Title: Characterizing Anomalies for Reliable Machine Learning

 

Date: Monday, November 18, 2024

Time: 9:30 AM – 10:45 AM ET

Location [Hybrid]: 

- Coda C0908 Home Park

- Zoom Link: https://gatech.zoom.us/j/92792928638?pwd=kkeTGxpYxd7bu3zZ2cx0XZ5PS5o918.1 

 

Matthew Lau

Ph.D. CS Student

School of Cybersecurity and Privacy

College of Computing

Georgia Institute of Technology

 

Committee:

Dr. Wenke Lee - (Advisor) School of Cybersecurity and Privacy, Georgia Institute of Technology

Dr. Athanasios P. (Sakis) Meliopoulos - School of Electrical and Computer Engineering, Georgia Institute of Technology
Dr.
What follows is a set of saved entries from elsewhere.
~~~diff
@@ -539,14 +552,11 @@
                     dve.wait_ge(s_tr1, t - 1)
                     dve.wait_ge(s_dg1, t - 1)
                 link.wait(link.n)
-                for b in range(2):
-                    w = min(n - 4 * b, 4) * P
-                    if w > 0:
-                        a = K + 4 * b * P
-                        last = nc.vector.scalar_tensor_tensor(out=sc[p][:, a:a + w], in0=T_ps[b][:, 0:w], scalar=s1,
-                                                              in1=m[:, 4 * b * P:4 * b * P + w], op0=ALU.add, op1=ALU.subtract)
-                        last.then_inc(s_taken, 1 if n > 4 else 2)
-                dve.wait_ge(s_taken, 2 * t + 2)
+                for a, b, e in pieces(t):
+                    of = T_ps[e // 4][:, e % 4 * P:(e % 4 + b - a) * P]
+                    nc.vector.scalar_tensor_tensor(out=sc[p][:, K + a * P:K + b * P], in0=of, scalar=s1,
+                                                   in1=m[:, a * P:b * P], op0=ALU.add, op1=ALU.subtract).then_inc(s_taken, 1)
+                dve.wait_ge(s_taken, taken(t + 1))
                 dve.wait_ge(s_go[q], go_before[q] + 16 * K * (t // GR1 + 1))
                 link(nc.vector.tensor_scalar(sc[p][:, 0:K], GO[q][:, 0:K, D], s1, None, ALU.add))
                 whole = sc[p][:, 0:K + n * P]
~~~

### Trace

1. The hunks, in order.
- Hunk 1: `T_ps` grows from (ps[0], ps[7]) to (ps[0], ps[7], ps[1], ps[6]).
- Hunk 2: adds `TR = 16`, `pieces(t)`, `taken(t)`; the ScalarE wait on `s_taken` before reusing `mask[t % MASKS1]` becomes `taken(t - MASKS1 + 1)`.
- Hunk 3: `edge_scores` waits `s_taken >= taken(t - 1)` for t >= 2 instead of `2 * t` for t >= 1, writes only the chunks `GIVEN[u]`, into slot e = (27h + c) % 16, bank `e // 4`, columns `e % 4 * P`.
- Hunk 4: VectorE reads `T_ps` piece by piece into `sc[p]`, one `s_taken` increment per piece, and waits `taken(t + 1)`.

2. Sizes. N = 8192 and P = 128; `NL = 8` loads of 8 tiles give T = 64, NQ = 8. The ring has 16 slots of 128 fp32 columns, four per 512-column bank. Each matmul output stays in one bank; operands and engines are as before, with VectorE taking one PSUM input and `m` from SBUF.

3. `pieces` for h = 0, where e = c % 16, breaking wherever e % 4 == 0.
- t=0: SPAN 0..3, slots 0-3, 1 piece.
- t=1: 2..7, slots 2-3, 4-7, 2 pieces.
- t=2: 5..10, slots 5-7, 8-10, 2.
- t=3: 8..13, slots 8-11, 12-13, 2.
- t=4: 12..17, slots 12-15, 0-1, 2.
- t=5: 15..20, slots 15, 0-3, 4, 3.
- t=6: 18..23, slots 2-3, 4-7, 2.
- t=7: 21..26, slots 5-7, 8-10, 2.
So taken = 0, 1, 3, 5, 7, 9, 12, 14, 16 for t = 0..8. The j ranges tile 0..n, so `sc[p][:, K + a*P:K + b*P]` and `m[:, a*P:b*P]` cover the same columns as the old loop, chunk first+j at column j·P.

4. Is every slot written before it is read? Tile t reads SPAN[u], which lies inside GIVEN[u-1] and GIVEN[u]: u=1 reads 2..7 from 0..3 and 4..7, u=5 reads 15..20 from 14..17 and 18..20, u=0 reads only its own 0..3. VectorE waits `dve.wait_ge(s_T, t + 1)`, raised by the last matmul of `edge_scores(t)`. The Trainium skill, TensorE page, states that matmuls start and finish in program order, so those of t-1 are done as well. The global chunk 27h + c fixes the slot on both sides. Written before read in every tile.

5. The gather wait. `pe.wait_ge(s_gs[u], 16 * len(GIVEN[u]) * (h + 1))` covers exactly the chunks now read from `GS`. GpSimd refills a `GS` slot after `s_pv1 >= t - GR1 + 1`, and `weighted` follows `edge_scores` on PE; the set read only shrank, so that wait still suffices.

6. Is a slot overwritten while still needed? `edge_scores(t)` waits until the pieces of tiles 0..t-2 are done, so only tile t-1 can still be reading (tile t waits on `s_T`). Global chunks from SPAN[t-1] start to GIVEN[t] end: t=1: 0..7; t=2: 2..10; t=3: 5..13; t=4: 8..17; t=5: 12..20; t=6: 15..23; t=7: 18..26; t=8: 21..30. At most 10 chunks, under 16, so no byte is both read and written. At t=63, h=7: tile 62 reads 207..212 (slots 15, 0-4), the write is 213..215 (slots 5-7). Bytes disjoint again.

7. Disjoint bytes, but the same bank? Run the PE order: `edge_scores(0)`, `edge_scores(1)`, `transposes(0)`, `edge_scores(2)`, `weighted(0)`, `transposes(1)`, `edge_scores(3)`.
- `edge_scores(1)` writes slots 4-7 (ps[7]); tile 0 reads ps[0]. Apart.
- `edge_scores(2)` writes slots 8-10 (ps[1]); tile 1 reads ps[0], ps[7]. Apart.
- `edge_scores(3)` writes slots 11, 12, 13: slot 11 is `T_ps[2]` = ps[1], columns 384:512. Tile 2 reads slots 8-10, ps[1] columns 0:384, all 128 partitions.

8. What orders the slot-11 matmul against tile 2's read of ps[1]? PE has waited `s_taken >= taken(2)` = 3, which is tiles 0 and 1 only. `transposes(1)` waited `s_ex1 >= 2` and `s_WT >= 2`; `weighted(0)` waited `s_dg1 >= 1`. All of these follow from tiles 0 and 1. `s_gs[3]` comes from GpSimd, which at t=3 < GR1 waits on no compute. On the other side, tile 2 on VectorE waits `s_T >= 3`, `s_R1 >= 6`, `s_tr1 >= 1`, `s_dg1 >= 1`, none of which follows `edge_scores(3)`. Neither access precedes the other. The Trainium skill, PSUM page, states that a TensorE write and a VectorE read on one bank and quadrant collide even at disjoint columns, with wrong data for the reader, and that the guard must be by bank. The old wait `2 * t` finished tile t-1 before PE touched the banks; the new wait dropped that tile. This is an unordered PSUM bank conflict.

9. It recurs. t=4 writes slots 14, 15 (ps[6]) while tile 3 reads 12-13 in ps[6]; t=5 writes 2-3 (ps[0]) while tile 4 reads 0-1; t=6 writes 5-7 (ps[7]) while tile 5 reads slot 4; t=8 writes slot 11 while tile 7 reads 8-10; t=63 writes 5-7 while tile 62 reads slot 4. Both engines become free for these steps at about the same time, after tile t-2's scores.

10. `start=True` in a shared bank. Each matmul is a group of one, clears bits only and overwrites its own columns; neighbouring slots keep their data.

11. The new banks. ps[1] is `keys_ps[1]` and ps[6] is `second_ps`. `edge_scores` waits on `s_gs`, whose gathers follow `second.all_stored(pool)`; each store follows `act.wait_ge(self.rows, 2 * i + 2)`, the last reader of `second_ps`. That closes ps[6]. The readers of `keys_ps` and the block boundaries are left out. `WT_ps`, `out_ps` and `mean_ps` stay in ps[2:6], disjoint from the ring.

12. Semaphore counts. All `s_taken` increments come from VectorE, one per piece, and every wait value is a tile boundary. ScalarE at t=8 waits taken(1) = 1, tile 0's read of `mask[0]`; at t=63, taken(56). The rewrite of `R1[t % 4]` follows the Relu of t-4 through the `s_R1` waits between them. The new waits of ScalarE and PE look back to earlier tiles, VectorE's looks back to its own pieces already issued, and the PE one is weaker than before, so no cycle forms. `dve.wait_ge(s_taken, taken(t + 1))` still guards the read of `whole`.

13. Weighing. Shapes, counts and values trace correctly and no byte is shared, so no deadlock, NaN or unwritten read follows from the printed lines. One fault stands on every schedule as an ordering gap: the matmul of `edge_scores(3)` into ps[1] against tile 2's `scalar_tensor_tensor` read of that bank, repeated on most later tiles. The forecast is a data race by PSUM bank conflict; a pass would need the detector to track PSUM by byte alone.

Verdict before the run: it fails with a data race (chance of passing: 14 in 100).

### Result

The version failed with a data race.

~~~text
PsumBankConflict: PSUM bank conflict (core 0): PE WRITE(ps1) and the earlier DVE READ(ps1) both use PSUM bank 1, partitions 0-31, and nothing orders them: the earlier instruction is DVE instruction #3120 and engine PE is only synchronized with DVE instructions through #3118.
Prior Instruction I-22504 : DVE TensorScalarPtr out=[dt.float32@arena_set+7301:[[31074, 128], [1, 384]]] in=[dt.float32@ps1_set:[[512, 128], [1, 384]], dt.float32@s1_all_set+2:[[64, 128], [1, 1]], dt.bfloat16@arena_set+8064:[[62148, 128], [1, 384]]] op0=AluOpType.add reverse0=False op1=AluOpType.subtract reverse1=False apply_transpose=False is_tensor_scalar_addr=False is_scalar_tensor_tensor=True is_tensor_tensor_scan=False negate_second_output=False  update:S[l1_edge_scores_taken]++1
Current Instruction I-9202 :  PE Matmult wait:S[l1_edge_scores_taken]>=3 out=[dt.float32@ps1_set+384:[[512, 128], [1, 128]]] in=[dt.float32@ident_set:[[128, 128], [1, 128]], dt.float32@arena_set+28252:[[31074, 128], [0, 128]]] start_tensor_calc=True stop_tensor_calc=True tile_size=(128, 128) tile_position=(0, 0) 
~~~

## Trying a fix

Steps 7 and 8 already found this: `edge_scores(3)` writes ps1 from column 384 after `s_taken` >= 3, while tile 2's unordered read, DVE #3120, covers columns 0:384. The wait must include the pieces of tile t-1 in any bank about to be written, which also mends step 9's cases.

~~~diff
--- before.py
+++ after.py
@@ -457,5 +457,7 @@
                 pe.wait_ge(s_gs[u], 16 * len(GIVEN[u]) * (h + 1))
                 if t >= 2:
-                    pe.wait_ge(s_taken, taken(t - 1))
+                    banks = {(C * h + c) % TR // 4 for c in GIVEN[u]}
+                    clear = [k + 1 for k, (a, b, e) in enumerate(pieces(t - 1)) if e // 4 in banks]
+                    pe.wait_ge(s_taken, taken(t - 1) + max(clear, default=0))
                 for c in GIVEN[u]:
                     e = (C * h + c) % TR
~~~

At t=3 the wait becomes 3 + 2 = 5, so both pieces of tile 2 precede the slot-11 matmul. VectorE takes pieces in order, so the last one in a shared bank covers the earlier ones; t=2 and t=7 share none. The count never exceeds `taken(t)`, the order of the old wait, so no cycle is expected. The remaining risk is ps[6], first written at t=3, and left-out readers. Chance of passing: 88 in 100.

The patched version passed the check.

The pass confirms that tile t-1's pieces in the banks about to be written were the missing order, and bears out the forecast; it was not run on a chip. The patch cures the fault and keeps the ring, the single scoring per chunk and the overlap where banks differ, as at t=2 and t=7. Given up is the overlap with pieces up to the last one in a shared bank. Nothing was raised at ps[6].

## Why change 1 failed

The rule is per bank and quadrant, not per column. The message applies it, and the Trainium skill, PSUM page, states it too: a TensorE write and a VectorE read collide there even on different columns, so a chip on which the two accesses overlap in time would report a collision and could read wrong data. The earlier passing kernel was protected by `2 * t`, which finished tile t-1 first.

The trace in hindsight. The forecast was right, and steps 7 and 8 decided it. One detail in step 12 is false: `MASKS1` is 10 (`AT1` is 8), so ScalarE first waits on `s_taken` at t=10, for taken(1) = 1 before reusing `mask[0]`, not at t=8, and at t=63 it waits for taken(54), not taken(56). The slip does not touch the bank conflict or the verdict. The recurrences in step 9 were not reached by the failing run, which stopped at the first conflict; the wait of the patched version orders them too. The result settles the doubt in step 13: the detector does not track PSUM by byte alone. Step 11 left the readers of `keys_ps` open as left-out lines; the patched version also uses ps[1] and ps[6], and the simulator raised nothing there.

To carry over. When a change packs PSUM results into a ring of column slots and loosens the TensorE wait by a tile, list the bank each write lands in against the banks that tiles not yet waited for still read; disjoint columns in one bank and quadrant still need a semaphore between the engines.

Saman Zonouz - School of Cybersecurity and Privacy & School of Electrical and Computer Engineering, Georgia Institute of Technology

Dr. (Polo) Chau Duen Horng - School of Computational Science & Engineering, Georgia Institute of Technology

Dr. Huo Xiaoming - School of Industrial and Systems Engineering, Georgia Institute of Technology

 

 

Abstract:

Machine learning (ML) has had much success across a variety of domains and tasks over the past few decades. However, ML models often assume that test data statistically mirrors the training data, an assumption that fails in the presence of anomalies (i.e., test data that do not mirror training). Yet, scenarios that produce anomalies are precisely the situations that can be safety- and security-critical, such as cyber-attacks. To ensure that ML models are reliable (i.e., they are accurate even when fed anomalies), we propose a framework to characterize anomalies and incorporate this characterization into the ML pipeline. We discuss how to use this framework for unknown and foreseeable types of anomalies, both of which we have no data for. 

 

For unknown anomalies, we characterize them as living in large open spaces and ensure that models are conservative in these open spaces. The presence of unknown anomalies is a key trait of anomaly detection. In these large open spaces, we bias neural networks to be conservative, classifying open spaces as anomalous. We show how to bias neural networks statistically and geometrically for unsupervised and supervised anomaly detection respectively. With this bias, we improve the reliability of neural networks on unknown anomalies. 

 

For foreseeable anomalies, we aim to analyze and account for their pattern (known as signature) by feature engineering. Attacks on cyber-physical systems (CPSes) are anomalies that we can foresee due to attacks being constrained by the cyber or physical component. Here, we characterize each attack signature and ensure that the ML model accounts for it. We show that our approach is principled by evaluating with two case studies on (1) cyber-attacks against explainable anomaly detection on power grids and (2) physical adversarial attacks against video-based object detection. In the first case study, we design graph change statistics to localize attacked sensors with phase- and amplitude-based signatures. For the second case study, we project images onto the data manifold with background subtraction for model fine-tuning, promoting robustness against off- and on-manifold adversarial signatures. In these two cases, characterizing attack signatures with feature engineering ensures that ML models are accurate even during attacks. 

 

In summary, this thesis proposes a framework to characterize anomalies in ML. For unknown anomalies, we encourage ML models to be conservative in large open spaces. When more information is present, we can use feature engineering to account for signatures from foreseeable anomalies. Accounting for potential anomalies in both cases, we increase the reliability of ML.